(Records from a data source)
* * * *
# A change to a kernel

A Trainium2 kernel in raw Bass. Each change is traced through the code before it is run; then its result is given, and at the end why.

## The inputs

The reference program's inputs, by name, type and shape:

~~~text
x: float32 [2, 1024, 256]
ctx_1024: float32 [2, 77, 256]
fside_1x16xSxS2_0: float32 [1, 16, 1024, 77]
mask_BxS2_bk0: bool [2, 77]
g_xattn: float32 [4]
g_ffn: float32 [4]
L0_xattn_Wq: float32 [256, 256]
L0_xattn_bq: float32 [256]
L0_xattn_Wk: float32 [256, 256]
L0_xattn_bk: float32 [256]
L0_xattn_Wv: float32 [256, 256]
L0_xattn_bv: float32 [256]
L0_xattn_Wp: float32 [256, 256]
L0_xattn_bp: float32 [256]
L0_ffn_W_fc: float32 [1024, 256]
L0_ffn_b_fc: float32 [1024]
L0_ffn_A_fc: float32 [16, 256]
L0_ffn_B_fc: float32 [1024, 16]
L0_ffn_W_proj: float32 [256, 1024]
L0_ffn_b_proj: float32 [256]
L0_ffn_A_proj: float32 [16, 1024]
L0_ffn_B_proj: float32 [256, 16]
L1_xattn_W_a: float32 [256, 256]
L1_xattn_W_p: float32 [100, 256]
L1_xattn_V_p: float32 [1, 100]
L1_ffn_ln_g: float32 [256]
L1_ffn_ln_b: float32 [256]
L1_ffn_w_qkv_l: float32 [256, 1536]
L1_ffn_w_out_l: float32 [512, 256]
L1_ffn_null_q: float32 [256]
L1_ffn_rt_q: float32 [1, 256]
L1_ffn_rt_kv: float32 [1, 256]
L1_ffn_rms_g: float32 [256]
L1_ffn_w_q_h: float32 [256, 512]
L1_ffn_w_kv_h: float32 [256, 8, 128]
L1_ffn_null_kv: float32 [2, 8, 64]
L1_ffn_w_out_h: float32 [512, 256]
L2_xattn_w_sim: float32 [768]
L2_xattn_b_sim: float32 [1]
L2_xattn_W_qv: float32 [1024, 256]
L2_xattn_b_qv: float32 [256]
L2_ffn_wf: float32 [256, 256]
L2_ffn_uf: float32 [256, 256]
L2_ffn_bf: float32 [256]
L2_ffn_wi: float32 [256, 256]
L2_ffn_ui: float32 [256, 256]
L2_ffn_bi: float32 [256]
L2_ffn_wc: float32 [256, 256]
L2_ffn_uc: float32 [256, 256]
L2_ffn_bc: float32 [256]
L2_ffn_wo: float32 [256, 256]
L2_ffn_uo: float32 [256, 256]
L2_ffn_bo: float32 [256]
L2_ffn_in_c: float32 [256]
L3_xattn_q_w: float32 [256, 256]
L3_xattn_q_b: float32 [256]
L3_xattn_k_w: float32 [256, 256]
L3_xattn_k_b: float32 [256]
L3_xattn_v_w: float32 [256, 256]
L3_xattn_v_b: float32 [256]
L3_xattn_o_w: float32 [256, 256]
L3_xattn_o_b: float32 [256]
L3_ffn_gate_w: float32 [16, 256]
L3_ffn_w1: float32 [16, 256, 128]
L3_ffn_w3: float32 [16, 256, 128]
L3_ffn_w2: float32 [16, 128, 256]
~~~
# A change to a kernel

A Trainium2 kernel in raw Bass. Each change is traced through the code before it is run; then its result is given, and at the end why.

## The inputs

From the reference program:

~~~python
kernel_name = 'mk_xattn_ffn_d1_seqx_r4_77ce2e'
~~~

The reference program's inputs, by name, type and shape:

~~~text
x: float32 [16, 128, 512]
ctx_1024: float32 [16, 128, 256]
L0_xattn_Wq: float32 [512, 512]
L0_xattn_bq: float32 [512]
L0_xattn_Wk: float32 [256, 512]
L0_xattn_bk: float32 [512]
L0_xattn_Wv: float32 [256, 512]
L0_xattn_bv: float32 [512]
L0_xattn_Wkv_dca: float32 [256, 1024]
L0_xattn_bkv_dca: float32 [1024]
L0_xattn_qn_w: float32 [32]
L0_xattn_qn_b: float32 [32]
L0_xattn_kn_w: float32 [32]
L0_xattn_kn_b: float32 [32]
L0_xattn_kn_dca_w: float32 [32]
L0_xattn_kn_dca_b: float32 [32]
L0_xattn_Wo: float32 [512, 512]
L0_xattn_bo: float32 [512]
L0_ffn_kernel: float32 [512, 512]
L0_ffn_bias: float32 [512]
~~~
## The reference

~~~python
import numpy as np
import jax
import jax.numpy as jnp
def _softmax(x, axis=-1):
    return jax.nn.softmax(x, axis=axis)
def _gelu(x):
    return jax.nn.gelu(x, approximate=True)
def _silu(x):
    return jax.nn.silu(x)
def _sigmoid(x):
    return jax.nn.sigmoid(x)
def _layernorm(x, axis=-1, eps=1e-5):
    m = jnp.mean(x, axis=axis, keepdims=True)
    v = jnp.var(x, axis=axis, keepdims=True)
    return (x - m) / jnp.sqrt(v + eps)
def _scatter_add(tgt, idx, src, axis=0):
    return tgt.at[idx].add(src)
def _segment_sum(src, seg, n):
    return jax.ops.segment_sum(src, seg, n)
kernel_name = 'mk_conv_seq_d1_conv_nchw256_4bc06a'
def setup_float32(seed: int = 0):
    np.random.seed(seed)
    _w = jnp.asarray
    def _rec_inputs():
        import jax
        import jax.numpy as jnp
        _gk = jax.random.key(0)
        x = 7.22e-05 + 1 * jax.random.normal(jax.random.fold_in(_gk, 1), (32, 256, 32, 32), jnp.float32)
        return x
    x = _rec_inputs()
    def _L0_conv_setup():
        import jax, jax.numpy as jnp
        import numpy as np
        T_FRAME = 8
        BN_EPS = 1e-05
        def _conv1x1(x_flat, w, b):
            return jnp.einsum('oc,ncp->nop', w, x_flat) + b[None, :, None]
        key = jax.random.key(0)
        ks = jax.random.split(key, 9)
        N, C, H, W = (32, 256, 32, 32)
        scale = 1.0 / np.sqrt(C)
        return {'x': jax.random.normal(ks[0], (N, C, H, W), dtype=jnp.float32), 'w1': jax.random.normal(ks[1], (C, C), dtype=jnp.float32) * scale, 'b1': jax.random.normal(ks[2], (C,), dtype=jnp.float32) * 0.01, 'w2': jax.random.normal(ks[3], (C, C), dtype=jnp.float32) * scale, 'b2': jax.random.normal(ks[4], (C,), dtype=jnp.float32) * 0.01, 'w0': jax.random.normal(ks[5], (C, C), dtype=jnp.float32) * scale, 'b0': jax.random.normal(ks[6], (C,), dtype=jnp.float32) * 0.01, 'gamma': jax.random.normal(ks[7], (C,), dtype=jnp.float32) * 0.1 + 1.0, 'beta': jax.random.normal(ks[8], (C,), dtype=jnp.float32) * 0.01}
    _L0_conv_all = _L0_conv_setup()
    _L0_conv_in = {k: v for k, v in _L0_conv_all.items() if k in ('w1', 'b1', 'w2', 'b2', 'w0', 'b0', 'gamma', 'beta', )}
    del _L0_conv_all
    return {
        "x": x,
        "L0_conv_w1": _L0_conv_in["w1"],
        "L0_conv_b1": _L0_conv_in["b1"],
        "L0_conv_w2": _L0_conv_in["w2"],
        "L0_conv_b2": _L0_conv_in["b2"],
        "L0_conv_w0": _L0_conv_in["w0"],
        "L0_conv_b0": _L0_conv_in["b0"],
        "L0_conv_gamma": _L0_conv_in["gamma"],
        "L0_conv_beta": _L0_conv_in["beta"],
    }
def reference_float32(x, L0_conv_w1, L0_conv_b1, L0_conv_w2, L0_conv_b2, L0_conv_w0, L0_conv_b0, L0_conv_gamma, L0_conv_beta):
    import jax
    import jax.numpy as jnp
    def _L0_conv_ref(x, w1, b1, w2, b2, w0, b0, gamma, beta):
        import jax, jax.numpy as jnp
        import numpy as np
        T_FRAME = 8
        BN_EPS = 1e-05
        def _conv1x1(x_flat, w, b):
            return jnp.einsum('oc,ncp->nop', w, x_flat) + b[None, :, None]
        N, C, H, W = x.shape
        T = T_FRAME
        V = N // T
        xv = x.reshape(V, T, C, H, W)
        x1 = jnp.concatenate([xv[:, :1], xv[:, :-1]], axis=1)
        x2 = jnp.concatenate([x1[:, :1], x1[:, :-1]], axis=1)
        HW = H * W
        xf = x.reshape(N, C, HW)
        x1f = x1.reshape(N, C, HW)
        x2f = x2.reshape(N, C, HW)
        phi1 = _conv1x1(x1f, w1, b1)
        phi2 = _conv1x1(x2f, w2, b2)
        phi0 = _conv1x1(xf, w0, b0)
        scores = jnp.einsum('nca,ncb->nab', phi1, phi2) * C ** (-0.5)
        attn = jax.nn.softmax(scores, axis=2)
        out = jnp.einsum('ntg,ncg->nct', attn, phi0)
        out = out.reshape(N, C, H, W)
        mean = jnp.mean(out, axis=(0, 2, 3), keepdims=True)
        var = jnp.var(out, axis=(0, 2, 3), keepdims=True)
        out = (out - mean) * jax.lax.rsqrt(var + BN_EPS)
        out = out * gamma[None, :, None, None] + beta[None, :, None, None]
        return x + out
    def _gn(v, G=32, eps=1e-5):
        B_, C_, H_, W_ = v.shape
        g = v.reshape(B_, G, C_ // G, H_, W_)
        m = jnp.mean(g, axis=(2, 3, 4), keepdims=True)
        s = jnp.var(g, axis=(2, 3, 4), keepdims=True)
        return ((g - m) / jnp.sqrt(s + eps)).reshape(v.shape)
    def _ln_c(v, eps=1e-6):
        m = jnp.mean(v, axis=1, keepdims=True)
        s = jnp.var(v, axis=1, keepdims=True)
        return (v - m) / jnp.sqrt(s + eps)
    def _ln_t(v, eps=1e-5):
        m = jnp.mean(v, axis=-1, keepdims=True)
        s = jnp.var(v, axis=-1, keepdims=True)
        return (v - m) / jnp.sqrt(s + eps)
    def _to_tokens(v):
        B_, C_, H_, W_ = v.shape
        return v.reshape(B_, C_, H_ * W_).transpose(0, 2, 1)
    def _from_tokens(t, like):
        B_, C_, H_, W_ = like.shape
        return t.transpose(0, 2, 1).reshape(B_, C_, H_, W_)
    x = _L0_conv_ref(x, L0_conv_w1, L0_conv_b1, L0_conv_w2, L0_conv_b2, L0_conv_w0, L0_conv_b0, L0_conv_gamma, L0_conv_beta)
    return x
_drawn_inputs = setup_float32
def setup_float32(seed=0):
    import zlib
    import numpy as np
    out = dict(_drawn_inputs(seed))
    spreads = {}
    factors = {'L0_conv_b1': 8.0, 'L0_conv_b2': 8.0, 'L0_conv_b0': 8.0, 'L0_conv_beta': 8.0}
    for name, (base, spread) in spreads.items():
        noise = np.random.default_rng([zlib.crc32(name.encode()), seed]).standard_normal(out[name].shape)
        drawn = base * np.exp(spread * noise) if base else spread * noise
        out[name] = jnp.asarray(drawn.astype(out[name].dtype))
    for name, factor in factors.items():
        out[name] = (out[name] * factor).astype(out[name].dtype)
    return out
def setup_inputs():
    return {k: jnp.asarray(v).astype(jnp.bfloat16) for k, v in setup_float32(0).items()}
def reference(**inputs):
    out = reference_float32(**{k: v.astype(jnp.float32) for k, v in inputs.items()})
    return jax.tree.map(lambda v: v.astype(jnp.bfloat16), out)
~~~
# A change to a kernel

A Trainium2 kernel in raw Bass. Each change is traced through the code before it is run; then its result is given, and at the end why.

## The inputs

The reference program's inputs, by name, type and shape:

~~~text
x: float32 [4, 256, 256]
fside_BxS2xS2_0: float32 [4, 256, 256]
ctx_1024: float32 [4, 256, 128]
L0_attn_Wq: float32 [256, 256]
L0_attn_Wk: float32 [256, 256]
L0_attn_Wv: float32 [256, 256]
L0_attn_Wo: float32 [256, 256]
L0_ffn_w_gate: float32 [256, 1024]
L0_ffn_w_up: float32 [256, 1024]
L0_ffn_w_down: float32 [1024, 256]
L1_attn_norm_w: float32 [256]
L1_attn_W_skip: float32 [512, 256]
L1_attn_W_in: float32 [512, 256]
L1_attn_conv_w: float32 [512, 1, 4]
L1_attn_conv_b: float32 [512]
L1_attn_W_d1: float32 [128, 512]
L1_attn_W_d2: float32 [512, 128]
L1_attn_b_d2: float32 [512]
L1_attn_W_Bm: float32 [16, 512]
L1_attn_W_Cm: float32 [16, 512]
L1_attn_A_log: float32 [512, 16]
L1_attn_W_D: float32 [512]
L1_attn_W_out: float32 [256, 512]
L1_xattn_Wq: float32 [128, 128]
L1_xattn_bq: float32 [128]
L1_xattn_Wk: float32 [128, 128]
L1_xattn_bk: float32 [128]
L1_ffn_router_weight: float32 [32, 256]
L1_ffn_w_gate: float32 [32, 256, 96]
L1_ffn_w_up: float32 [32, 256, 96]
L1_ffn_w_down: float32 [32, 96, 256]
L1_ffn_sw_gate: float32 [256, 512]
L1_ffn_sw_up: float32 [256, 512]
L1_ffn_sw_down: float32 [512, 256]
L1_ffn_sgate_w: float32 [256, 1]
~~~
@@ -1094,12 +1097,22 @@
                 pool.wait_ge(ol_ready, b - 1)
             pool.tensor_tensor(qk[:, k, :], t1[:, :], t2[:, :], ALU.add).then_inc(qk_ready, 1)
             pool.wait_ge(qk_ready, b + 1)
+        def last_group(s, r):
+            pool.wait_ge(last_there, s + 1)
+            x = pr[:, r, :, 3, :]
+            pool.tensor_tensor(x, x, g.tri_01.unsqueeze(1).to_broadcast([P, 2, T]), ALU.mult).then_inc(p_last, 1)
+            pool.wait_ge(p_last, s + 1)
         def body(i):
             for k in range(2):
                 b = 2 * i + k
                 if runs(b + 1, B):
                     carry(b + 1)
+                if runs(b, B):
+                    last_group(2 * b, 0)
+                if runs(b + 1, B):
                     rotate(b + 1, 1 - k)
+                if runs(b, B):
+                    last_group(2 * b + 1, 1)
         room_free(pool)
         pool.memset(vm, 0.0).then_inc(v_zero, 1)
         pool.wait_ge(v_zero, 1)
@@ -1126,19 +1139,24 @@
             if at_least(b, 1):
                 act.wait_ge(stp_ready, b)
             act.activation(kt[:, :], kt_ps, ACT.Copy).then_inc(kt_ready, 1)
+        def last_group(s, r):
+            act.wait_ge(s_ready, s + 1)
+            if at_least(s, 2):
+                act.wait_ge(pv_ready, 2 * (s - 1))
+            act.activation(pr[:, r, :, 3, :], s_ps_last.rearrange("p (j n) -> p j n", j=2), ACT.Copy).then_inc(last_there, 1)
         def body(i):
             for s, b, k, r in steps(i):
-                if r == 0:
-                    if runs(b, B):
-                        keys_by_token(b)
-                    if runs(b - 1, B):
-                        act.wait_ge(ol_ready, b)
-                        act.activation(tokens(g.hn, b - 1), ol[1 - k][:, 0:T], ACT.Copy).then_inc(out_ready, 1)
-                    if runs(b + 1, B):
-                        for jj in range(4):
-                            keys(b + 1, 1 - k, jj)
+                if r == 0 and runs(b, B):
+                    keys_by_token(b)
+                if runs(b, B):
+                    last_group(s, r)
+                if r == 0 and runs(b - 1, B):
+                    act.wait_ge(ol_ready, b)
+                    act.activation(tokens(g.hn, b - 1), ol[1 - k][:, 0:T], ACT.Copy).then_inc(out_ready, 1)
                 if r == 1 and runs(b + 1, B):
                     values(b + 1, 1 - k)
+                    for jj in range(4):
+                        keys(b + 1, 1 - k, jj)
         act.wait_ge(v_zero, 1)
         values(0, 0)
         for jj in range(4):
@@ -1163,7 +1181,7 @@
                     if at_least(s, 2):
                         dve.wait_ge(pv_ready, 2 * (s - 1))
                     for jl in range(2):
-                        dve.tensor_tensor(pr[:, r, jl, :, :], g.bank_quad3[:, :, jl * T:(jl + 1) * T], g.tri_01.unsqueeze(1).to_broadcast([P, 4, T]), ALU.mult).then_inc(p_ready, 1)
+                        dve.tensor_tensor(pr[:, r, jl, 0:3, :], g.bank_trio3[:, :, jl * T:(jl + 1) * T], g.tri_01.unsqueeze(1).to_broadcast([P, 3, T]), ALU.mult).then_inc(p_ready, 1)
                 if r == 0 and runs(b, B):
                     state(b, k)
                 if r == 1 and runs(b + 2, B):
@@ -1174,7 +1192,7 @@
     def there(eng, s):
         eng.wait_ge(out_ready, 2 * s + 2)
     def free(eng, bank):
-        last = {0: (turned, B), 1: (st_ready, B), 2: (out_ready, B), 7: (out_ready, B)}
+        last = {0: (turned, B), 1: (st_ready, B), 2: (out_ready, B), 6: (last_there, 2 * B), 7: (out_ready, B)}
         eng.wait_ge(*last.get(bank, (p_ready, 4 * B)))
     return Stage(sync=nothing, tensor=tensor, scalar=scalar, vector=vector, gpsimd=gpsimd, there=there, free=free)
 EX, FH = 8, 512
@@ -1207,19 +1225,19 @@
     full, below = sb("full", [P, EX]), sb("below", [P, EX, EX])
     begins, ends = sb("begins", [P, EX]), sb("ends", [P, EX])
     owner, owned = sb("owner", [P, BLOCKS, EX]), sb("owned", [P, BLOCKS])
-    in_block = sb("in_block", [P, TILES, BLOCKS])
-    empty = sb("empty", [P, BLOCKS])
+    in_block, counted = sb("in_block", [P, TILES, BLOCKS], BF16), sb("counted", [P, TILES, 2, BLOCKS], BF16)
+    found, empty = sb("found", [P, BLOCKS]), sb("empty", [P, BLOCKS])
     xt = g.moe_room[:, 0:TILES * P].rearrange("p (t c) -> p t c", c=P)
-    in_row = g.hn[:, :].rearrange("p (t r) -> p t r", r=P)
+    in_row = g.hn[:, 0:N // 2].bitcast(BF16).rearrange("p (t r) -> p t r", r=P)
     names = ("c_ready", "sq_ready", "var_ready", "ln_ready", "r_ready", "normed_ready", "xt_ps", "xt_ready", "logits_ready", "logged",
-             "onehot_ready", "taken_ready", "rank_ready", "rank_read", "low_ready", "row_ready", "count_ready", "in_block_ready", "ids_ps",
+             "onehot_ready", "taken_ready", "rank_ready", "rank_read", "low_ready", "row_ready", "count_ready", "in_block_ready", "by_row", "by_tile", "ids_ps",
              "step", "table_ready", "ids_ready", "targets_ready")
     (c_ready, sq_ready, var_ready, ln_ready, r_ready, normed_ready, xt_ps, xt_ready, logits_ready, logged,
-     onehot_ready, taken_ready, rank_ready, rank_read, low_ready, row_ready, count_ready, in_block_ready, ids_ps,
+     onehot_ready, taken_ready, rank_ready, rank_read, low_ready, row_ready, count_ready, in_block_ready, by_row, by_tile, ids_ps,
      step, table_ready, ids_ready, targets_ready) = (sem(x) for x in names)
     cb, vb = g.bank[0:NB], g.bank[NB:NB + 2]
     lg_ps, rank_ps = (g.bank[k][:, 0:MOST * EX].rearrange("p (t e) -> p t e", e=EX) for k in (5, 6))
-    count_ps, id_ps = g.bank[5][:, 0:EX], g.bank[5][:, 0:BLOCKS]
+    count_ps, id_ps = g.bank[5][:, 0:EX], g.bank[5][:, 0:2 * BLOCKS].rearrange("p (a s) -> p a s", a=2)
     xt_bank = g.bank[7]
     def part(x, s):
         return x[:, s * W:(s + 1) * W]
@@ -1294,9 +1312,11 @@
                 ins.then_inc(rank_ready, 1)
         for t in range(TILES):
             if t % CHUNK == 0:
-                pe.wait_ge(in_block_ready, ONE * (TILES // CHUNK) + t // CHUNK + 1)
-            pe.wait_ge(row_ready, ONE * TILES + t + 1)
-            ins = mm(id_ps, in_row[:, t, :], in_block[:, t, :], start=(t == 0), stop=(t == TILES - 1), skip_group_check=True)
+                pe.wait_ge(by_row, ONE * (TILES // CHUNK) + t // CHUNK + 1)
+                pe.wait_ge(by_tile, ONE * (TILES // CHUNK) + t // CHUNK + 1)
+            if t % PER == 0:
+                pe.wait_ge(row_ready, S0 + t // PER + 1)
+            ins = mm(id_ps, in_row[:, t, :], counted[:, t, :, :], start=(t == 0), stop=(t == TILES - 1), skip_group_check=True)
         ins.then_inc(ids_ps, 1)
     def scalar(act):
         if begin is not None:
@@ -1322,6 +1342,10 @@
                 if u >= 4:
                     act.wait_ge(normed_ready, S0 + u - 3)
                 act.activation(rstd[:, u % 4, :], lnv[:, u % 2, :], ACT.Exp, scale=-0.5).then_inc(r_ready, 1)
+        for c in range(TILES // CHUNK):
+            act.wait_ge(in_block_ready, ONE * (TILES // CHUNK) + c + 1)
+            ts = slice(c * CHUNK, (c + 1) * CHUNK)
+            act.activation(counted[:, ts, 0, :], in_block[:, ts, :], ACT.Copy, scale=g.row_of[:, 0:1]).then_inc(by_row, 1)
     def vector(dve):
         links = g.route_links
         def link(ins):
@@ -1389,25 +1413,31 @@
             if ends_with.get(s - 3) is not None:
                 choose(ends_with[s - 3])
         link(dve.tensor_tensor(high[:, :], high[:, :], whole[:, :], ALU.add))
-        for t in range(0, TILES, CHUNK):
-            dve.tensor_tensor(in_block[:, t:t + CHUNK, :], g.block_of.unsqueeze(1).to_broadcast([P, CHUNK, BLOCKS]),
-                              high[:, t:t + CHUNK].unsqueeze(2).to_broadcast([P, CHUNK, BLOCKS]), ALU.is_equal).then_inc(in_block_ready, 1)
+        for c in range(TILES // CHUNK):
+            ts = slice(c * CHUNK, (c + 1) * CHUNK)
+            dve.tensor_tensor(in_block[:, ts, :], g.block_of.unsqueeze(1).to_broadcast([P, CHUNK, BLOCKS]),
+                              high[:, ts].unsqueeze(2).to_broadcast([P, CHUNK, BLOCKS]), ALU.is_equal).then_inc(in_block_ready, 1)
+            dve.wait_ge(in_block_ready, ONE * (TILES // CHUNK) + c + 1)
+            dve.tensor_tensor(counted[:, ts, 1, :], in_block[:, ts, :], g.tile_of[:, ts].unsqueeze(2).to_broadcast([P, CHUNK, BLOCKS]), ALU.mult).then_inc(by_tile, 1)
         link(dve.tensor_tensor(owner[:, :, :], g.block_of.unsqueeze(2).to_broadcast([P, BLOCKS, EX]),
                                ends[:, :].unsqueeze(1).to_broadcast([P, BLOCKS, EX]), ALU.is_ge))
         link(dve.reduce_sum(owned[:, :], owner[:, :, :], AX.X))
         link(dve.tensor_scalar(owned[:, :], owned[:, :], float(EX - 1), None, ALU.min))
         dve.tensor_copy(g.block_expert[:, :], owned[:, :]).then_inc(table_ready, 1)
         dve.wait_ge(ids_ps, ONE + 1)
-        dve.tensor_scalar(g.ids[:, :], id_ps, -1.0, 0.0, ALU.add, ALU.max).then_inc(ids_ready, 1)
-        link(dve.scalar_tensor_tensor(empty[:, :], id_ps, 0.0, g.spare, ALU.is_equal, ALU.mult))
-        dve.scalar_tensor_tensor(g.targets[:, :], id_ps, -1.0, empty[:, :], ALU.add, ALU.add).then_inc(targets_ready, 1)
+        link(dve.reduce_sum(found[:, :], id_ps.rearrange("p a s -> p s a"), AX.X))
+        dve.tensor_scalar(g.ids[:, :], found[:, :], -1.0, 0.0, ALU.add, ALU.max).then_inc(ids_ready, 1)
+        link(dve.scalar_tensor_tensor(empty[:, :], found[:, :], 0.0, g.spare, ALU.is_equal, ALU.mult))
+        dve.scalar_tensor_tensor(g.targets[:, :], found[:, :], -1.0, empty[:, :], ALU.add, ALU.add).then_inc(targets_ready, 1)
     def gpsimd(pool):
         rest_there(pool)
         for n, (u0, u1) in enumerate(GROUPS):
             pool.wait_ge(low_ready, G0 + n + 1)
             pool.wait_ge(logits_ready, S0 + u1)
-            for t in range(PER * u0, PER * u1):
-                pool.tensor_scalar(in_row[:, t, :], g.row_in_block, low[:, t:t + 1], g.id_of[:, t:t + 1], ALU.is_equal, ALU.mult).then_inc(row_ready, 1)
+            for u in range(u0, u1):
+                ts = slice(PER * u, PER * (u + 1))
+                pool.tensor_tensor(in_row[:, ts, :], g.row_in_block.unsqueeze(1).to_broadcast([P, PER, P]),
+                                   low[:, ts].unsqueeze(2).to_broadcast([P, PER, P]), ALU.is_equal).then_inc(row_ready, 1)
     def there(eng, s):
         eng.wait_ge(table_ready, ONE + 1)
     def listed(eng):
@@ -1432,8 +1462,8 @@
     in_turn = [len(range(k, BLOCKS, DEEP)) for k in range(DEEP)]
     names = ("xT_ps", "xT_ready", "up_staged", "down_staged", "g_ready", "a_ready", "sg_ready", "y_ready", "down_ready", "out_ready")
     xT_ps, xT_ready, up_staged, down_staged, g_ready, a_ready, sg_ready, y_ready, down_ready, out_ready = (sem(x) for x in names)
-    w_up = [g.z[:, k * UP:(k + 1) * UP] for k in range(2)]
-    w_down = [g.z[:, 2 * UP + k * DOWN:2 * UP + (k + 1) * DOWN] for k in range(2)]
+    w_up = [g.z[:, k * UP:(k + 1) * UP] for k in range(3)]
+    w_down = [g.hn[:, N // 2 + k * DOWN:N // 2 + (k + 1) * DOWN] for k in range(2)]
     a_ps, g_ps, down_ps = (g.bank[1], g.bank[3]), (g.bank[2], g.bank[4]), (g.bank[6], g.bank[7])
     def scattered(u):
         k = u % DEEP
* * * *
The problem » All lines above from the one containing "dve.wait_ge(in_block_ready, ONE *" to the one containing "BLOCKS]), ALU.mult).then_inc(by_tile, 1)" must be repeated exactly, both lines included, and no others.

Exercise output »
+            dve.wait_ge(in_block_ready, ONE * (TILES // CHUNK) + c + 1)
+            dve.tensor_tensor(counted[:, ts, 1, :], in_block[:, ts, :], g.tile_of[:, ts].unsqueeze(2).to_broadcast([P, CHUNK, BLOCKS]), ALU.mult).then_inc(by_tile, 1)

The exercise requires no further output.